Improved dynamic parallel imaging coil calibration method robust to respiratory motion with application to first‐pass contrast‐enhanced myocardial perfusion imaging

Purpose To develop an accurate method of performing free‐breathing coil calibration for application to parallel imaging reconstructions of dynamic single‐shot datasets. Methods Coil calibration data are produced through acquisition of multiple prescans before the accelerated scan, applied during free‐breathing. These multiple free‐breathing prescans (MFPs) provide the necessary coil information for accurate parallel imaging reconstruction of each accelerated frame of a dynamic series, under guidance of an appropriate respiratory position based matching algorithm. This is investigated in myocardial first‐pass perfusion with retrospectively undersampled datasets for analysis with standard calibration techniques to guide prospectively undersampled experiments for specific demonstration of performance against a range of “temporal” calibration techniques.
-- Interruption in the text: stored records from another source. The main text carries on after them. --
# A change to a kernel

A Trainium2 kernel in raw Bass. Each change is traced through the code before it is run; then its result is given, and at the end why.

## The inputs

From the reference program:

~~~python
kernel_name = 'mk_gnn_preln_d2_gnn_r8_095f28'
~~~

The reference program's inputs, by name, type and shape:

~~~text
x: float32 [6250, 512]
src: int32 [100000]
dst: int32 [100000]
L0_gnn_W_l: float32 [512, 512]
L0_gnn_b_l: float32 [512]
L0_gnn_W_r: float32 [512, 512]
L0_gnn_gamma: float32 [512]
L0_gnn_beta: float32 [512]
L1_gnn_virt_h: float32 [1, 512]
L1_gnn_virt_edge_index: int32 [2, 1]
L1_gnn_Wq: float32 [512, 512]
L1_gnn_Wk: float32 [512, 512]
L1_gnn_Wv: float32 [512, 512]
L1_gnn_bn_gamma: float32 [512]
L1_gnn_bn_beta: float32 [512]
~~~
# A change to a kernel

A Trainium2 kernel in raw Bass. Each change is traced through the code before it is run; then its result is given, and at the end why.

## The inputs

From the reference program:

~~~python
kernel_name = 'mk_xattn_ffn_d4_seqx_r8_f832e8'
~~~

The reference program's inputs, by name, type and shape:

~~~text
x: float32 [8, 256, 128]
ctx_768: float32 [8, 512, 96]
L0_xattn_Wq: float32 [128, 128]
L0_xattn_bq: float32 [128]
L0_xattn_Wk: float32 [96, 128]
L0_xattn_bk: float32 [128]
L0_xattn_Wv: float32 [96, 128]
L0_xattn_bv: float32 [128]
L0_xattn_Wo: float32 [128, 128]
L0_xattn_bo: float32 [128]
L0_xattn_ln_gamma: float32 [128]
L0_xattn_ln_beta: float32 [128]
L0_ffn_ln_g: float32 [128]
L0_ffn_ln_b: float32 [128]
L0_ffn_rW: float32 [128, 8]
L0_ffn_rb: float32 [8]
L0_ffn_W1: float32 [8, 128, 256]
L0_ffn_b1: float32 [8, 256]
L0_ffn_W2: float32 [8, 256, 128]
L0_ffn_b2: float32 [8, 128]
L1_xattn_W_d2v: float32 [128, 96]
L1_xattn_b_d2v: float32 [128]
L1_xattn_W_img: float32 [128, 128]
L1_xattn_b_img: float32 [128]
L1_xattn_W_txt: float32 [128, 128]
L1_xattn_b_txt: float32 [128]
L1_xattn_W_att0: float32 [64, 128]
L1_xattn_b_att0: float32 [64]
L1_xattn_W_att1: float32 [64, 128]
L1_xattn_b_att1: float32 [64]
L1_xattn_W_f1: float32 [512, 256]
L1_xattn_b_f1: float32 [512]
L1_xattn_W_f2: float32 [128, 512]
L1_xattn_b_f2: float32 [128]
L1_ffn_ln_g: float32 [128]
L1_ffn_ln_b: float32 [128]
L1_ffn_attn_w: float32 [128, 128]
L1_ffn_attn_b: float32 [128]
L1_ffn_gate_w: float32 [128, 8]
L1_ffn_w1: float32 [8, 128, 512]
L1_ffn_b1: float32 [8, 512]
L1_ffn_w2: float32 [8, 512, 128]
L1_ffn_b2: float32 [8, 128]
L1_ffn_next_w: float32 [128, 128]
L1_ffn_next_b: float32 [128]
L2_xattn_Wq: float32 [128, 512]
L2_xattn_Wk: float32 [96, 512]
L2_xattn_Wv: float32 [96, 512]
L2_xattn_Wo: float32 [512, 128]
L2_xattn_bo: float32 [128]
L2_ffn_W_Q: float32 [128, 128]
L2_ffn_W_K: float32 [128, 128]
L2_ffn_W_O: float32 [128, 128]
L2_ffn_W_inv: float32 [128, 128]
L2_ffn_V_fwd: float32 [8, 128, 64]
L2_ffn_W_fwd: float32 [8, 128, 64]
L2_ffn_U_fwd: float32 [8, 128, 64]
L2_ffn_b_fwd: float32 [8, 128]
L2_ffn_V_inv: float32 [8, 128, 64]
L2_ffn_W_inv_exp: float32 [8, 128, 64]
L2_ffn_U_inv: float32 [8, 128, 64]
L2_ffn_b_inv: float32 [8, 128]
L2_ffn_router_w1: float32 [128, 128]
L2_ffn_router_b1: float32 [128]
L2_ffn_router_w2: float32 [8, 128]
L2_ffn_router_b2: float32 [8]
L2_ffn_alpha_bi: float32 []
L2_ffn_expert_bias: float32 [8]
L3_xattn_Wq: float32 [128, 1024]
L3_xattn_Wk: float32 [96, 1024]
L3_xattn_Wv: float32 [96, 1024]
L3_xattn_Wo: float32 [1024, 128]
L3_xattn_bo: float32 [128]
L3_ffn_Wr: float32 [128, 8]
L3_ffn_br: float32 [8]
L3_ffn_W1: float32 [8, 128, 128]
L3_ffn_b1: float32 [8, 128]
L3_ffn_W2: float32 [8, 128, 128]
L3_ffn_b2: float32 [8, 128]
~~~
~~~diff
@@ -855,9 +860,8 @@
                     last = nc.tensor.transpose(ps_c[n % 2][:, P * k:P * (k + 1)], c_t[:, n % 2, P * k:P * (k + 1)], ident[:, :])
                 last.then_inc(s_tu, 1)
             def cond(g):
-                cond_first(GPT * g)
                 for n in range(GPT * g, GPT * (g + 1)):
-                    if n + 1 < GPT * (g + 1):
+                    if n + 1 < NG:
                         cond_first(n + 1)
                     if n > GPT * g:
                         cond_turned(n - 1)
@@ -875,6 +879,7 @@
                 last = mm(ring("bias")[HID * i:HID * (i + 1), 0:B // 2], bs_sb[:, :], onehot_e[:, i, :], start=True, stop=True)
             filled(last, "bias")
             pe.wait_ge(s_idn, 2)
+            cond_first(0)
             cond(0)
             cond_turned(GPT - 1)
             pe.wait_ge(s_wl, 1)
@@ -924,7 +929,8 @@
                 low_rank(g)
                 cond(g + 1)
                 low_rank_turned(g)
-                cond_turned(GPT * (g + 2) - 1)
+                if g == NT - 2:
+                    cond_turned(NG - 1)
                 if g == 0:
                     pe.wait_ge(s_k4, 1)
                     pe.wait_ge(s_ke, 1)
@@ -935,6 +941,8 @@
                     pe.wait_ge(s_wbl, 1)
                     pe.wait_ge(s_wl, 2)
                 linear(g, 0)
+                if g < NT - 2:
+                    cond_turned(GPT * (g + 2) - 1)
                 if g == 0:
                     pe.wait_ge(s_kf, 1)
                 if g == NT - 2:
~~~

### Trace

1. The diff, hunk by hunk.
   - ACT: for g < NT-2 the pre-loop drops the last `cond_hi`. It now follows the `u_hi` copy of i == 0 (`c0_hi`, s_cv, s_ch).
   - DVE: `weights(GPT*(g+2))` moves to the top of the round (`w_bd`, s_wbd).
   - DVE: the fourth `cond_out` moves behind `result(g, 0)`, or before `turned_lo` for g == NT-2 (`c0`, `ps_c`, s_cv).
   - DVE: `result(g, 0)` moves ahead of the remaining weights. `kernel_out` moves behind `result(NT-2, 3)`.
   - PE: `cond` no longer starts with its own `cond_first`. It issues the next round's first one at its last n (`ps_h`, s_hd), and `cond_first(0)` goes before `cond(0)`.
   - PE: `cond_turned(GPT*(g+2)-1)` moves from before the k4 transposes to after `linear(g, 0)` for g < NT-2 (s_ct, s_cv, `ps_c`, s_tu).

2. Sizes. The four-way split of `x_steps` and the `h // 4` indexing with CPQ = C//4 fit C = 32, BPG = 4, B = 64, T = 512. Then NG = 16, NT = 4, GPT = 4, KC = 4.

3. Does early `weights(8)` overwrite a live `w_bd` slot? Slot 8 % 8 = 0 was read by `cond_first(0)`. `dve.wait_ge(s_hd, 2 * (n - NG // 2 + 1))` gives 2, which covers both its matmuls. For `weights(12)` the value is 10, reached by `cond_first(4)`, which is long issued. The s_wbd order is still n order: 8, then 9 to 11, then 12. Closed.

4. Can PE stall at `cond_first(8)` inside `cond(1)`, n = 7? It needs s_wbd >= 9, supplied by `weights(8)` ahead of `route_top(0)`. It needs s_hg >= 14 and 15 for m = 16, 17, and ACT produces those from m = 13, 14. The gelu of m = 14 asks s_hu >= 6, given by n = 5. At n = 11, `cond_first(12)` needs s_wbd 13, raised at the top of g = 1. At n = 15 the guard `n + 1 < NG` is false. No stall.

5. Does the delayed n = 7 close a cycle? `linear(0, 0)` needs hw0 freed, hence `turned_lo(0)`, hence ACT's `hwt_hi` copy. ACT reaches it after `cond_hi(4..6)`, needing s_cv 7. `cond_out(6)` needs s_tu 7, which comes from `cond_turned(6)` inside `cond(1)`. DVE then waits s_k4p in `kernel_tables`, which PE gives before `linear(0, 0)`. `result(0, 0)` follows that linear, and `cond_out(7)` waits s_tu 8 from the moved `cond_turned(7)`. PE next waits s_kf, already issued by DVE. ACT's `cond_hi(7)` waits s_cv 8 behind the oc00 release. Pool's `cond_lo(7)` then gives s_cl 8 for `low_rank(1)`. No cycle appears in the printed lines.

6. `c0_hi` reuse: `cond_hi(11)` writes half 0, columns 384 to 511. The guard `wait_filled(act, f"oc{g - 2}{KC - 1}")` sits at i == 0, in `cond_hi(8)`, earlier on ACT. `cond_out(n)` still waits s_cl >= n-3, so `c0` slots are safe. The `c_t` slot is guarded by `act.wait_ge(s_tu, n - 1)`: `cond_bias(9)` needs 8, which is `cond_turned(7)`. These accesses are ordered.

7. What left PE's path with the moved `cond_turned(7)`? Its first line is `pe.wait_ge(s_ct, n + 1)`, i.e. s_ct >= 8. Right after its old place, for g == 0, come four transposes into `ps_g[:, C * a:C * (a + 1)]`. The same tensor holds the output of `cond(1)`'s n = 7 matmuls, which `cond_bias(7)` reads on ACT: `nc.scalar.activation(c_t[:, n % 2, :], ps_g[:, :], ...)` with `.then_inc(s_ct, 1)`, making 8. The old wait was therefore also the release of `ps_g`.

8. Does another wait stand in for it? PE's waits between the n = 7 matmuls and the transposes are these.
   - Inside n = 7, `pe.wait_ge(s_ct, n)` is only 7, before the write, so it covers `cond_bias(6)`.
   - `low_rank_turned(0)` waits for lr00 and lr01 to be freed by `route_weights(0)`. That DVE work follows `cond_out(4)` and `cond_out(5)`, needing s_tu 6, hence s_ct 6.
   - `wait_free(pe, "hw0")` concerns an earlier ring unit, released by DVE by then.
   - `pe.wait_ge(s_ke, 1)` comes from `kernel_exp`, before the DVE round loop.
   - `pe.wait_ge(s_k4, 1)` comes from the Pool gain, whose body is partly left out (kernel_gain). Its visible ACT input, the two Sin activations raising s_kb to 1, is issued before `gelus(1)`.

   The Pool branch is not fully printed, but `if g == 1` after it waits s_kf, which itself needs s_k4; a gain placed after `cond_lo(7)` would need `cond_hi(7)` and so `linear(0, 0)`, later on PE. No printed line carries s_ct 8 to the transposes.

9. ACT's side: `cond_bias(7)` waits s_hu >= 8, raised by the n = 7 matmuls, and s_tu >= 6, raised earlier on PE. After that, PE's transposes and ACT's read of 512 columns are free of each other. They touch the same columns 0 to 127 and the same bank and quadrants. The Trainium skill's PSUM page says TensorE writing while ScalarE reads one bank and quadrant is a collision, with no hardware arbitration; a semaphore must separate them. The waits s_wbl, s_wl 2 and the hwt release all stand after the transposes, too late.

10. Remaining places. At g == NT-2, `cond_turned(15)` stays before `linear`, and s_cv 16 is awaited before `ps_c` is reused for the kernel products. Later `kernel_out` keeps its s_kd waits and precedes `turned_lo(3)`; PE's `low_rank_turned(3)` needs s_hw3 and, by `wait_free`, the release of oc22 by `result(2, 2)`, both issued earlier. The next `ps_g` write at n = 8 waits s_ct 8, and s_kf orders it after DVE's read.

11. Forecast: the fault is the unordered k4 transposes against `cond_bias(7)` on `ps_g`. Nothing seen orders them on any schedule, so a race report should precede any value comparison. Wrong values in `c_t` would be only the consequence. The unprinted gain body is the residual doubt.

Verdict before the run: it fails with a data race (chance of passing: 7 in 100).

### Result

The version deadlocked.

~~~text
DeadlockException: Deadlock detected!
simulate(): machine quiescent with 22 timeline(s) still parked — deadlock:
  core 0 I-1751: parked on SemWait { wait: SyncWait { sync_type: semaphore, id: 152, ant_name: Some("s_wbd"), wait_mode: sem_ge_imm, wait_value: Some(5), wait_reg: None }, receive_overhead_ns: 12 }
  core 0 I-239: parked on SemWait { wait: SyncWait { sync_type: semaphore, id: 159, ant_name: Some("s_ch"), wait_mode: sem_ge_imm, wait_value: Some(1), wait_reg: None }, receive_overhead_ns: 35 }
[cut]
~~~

Results Reconstruction of the retrospectively subsampled datasets with MFP‐calibrated parallel imaging showed significant improvements in relative root‐mean‐square error comparative to all other techniques (all P < 0.05; n = 6) for acceleration factors R > 3. Accelerated acquisitions, reconstructed by means of various temporal calibration techniques and analyzed by visual observer artifact scoring, also demonstrated a large improvement with use of MFPs. Artifact levels were reduced from an average of 2.5 ± 0.6 for the best performing implementation of TGRAPPA to 0.8 ± 0.4 for MFP‐GRAPPA ( P < 0.001; n = 20) (0 = none to 4 = strong, nondiagnostic). Conclusion MFP as parallel imaging coil calibration data can give improved performance in free‐breathing dynamic MR while maintaining maximal acceleration. Magn Reson Med 75:2315–2323, 2016. © 2015 Wiley Periodicals, Inc.